セフィアの足取りは軽い。でも頭の中では、もう次の手順を組み立てていた。
修繕するには、まず素材を特定しなければならない。素材が特定できれば、製造時期が絞れる。製造時期が絞れれば、支給時期が絞れる。
支給時期が絞れれば――監督院の人事記録と突き合わせなくても、ある程度の推定はできる。

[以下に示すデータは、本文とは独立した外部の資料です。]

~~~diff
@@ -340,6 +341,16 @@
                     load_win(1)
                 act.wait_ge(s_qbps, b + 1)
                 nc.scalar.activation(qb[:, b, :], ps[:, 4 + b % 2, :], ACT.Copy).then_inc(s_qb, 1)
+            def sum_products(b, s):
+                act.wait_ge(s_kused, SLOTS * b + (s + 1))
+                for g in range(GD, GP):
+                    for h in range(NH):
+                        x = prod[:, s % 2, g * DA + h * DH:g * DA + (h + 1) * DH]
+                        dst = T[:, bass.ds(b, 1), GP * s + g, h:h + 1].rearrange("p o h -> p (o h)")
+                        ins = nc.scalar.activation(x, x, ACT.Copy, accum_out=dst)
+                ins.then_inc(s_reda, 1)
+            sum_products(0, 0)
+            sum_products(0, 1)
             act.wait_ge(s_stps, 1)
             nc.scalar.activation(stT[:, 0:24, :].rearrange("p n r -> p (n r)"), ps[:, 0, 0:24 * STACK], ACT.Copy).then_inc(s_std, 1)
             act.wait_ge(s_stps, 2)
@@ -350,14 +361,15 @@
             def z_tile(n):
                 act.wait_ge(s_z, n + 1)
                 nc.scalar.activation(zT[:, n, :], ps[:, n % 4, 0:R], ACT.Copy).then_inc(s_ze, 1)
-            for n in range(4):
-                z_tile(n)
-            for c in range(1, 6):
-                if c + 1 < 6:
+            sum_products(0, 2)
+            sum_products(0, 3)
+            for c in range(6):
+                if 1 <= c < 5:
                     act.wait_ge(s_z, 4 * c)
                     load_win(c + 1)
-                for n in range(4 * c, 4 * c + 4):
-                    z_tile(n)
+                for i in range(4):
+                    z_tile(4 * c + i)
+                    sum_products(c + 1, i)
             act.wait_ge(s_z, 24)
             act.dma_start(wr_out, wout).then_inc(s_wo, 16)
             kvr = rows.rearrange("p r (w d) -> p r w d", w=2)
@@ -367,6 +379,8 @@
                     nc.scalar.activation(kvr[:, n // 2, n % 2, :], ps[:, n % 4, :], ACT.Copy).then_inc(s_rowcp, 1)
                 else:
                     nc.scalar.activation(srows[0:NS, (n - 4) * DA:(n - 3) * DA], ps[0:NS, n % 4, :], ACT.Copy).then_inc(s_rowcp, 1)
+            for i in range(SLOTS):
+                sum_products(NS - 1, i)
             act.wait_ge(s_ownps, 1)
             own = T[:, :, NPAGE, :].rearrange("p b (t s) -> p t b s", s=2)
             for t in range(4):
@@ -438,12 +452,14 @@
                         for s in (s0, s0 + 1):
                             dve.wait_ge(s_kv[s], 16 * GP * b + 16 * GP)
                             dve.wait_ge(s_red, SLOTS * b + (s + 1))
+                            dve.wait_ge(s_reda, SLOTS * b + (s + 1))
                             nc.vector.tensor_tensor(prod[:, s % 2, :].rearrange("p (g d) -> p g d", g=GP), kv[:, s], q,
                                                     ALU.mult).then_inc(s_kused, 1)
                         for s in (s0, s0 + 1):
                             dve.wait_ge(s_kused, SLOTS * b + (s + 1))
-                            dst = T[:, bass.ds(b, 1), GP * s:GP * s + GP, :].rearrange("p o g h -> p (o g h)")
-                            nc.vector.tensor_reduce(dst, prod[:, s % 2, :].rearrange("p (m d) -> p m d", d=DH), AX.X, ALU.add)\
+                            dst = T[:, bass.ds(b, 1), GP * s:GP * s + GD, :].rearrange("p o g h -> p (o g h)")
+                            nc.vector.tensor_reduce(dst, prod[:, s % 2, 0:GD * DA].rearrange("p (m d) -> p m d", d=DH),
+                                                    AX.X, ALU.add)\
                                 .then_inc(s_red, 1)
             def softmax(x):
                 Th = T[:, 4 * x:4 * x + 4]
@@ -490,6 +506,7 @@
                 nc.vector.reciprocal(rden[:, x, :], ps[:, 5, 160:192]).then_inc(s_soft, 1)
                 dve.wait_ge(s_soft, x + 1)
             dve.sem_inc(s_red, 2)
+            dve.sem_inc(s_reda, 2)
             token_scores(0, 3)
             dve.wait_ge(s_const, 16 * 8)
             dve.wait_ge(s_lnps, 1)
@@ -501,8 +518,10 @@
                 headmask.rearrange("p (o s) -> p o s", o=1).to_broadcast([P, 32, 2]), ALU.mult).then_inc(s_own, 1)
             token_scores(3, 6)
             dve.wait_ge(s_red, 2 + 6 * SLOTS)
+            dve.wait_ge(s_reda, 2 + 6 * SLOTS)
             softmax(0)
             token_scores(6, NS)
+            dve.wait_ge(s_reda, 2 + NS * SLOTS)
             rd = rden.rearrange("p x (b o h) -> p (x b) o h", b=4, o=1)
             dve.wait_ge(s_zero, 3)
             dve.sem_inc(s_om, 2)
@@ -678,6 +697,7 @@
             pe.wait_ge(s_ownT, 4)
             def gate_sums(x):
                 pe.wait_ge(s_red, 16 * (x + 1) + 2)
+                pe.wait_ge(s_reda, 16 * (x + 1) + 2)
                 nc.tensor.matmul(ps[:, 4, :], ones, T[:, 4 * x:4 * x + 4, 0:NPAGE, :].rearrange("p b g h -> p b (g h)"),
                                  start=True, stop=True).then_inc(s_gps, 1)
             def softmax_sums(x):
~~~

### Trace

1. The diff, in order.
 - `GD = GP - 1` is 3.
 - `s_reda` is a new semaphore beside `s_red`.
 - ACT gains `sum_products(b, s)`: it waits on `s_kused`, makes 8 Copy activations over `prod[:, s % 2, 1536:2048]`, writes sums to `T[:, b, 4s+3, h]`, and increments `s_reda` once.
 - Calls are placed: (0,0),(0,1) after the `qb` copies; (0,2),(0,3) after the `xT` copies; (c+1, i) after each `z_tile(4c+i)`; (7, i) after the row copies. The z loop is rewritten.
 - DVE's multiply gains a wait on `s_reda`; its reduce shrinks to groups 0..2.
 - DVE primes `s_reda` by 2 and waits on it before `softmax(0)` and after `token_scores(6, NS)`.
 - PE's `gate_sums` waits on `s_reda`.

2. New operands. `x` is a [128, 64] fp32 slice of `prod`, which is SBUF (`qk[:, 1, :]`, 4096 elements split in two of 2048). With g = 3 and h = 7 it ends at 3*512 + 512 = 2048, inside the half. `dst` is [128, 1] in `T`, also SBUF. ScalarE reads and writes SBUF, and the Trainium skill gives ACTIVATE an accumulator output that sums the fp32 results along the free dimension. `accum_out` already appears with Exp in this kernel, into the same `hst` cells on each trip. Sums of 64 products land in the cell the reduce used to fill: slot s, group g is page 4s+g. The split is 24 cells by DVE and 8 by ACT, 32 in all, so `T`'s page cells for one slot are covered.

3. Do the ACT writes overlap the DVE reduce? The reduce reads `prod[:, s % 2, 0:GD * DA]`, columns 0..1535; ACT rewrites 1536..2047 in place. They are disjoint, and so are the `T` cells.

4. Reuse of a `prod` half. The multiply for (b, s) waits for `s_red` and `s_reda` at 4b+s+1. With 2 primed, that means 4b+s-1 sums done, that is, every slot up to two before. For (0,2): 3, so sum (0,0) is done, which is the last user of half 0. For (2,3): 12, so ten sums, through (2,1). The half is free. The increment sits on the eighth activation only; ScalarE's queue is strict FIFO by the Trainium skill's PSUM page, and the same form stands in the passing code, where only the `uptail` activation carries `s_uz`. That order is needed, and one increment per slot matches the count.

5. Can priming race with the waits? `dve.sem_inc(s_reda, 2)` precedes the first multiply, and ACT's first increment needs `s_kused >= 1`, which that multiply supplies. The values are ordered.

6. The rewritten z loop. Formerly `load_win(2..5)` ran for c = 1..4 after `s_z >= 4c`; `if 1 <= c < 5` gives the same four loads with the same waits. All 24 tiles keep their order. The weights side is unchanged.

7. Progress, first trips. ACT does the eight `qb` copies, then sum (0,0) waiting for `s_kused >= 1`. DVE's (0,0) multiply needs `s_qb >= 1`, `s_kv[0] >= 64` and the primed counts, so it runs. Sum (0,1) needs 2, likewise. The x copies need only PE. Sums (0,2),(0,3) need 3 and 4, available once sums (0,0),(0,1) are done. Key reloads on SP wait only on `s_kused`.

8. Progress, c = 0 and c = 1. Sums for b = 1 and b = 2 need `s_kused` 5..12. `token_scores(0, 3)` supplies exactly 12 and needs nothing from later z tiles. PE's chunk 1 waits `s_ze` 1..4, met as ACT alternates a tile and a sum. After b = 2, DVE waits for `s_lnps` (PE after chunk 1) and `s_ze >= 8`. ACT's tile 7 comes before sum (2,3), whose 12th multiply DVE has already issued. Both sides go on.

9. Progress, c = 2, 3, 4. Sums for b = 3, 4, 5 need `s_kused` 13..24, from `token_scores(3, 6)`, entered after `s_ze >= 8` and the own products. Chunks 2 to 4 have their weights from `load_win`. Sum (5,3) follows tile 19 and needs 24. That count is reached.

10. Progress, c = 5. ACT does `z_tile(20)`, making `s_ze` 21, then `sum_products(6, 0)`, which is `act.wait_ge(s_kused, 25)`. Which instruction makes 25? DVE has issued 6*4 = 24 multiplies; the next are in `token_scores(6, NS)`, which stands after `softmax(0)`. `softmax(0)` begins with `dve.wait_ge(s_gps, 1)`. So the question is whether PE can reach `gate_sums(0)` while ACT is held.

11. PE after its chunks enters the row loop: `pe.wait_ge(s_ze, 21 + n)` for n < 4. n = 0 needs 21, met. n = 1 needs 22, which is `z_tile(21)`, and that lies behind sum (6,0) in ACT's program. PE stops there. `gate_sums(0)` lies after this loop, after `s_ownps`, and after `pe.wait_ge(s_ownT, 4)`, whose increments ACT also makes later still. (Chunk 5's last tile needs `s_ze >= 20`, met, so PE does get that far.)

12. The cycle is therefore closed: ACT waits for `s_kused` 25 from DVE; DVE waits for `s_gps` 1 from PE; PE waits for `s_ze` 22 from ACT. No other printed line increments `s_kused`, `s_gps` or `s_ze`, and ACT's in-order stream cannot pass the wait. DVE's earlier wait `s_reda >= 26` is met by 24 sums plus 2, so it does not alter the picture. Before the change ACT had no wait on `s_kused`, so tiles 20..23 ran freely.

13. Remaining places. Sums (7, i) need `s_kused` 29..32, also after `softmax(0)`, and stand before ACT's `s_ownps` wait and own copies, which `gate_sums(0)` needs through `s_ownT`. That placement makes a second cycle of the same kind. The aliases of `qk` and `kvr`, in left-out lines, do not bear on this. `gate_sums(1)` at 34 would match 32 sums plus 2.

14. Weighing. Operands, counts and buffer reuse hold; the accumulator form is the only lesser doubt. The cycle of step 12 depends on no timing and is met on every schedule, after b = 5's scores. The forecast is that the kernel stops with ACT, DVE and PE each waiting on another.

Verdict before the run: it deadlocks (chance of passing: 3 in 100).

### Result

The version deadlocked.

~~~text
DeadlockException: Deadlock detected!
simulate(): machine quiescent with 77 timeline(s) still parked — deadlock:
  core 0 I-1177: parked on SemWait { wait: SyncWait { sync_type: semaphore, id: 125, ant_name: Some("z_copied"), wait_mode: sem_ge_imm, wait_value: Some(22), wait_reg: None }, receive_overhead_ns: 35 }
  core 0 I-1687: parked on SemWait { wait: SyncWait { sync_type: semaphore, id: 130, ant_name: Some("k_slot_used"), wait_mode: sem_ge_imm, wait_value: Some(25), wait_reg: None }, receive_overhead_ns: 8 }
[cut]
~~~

あの万年筆が、いつ、誰から、どういう経路で両親の手に渡ったのか。
セフィアは審査補佐官見習いだ。照合と追跡は、本業だった。
*
旧棟に一人残ったユースは、灯りを落とす前に、胸ポケットに手を当てた。
布越しに、折れた金属片の感触がある。
冷たくて、硬い。
父の書斎で、いつも机の端に置かれていた万年筆。
子どもの手には重すぎて、一度も使わせてもらえなかったもの。
監督補佐官級の記録具。
父は、知っていたのだろうか。自分が持っているものの意味を。
ユースは手を下ろした。
考えても、今は答えが出ない。
代わりに、懐から備品帳票を取り出した。魔王軍側の不明記号を書き写したあのメモ。ドレヴァンの書類にもあった、現代の正式記法の奥にある古い層。
古い記号。古い規程。古い記録具。
ユースは帳票を畳み、懐に戻した。
窓口の灯りを落とす。
明日も窓口は開く。
誰が来ても、何を持ってきても。
不備があれば止める。正しければ通す。
それは、父も同じことをしていたはずだった。
少なくとも、ユースはそう信じている。